The honest framing: when partitioned, do you refuse writes to preserve a single source of truth, or do you accept writes on both sides and reconcile later?

           Network Partition
 +-------+ X X X X X X X +-------+
 | DC-A  |   no traffic  | DC-B  |
 +-------+               +-------+
     |                       |
 client wants to write     client wants to write
     |                       |
 CP: reject (no quorum)    AP: accept, reconcile later
A partition forces the choice

Architecture

In practice, CAP shows up as configuration knobs.

  • Quorum reads and writes. With N replicas, requiring W writes and R reads such that W + R > N gives linearizable behavior. Lose quorum, lose availability. DynamoDB and Cassandra expose this directly.
  • Leader election. Systems like etcd, ZooKeeper, and Spanner use consensus (Raft, Paxos) to elect a single writer. Lose contact with the leader, lose writes on the minority side. This is CP.
  • Multi-leader with conflict resolution. CouchDB, Cassandra with last-write-wins, CRDT-based stores. Both sides accept writes during a partition and merge afterward. This is AP.

PACELC is a sharper lens: if Partitioned, choose A or C; Else (normal operation), choose Latency or Consistency. Most workloads live in the “else” clause. Spanner is CP/EC (consistent at the cost of latency). DynamoDB is AP/EL by default but can be made EC with strong reads. Cassandra is AP/EL out of the box.

Trade-offs

The dirty secret of CAP is that the choice is rarely system-wide. It is per-request, per-table, sometimes per-field.

  • Strong consistency for money, eventual for likes. A payment ledger needs linearizable writes. A counter showing how many people liked a post does not. Mixing models inside one product is normal.
  • Read-your-writes is often enough. Full linearizability is expensive. Session-level guarantees (“this user sees their own writes immediately”) cover most UX needs at a fraction of the coordination cost.
  • CRDTs change the conversation. Conflict-free replicated data types let you accept writes everywhere and merge deterministically. Great for shopping carts, counters, presence. Bad for anything that needs a unique constraint.
  • Availability is not uptime. A CP system can be “up” 99.99% and still reject writes during a partition. To users that looks like a partial outage. Make sure your SLO captures what you actually care about.

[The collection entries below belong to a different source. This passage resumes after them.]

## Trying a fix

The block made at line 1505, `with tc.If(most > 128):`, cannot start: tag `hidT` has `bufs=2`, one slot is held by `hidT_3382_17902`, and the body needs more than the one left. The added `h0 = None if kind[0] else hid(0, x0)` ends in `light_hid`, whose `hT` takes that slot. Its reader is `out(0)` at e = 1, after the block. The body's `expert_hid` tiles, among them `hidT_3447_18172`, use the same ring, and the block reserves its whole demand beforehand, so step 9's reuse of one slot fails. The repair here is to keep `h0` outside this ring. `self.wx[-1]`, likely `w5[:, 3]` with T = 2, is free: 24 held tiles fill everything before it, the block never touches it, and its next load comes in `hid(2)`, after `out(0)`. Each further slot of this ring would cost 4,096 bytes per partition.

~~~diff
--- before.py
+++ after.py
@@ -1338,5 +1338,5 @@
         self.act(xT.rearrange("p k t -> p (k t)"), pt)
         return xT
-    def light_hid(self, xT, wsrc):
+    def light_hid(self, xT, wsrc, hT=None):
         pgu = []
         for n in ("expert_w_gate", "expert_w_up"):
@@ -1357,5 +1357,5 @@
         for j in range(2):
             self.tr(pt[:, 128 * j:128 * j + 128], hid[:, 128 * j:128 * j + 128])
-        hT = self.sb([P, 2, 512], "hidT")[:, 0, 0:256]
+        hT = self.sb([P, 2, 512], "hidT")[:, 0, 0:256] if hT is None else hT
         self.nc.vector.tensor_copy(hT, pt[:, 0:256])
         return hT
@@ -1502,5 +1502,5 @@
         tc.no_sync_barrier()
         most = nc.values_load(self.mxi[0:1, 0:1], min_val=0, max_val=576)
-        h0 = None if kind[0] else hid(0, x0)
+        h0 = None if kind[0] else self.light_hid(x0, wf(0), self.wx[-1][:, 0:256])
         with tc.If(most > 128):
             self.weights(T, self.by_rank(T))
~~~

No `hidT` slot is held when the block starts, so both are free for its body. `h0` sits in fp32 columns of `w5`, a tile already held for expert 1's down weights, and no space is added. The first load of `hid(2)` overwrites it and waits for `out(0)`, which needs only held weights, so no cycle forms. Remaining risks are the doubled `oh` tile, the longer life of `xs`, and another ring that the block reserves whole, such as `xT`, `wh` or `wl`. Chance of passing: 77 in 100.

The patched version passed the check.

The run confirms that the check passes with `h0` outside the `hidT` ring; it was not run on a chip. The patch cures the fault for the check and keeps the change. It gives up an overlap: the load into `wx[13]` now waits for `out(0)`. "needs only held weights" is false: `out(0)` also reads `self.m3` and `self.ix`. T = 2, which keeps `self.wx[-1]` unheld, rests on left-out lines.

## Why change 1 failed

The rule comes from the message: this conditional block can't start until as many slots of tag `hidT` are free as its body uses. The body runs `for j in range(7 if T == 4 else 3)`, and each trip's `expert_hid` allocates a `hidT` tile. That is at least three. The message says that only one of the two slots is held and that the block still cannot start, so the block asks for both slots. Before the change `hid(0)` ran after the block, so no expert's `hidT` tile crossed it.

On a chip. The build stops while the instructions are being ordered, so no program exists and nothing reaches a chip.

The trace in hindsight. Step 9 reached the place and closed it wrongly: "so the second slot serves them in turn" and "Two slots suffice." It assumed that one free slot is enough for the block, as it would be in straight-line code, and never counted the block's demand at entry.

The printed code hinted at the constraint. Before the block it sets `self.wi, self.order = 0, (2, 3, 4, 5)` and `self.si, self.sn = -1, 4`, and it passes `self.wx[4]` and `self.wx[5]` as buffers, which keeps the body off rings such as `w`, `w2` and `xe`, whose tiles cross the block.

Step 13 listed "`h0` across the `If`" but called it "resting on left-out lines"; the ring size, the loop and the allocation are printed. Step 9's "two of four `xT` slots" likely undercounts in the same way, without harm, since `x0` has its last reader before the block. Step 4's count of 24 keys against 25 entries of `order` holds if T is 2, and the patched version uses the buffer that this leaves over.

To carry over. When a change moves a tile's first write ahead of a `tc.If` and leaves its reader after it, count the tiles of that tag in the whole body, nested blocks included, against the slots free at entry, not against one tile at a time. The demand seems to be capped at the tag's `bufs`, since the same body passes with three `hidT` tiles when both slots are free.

The biggest mistake I see: treating CAP as a one-time architectural choice. Real systems mix CP and AP components and route requests to the right backend based on the feature’s tolerance.

Practical Tips

  1. Classify each feature by consistency need. Write a one-line policy: “checkout requires linearizable reads; product recommendations are eventual.”
  2. Use the strongest store that meets your latency budget. If a CP database fits, use it. Eventual consistency adds engineering tax everywhere downstream.
  3. Measure partition rate. If your inter-AZ link partitions for 30 seconds once a quarter, AP might be overkill. If you operate across continents, you will see partitions weekly.
  4. Design the degraded mode. What does the UI show when writes are rejected? A clear “saving failed, retry” message is better than silently dropping data.
  5. Beware split-brain reconciliation. AP systems require merge logic. If your merge is “last write wins”, you will lose data. Use vector clocks, CRDTs, or explicit conflict resolution.
  6. Document your guarantees. Tell your callers exactly what they get: linearizable, sequential, causal, eventual. Vagueness invites bugs at the boundary.

Wrap-up

CAP is a forcing function for honesty. It says you cannot pretend distributed systems behave like a single machine. Once you accept that partitions happen, you start designing for the choice instead of pretending it does not exist. Pick the strongest consistency you can afford for each feature, document what you promise, and design the failure mode as carefully as the happy path. The systems that survive at scale are the ones whose authors took CAP literally.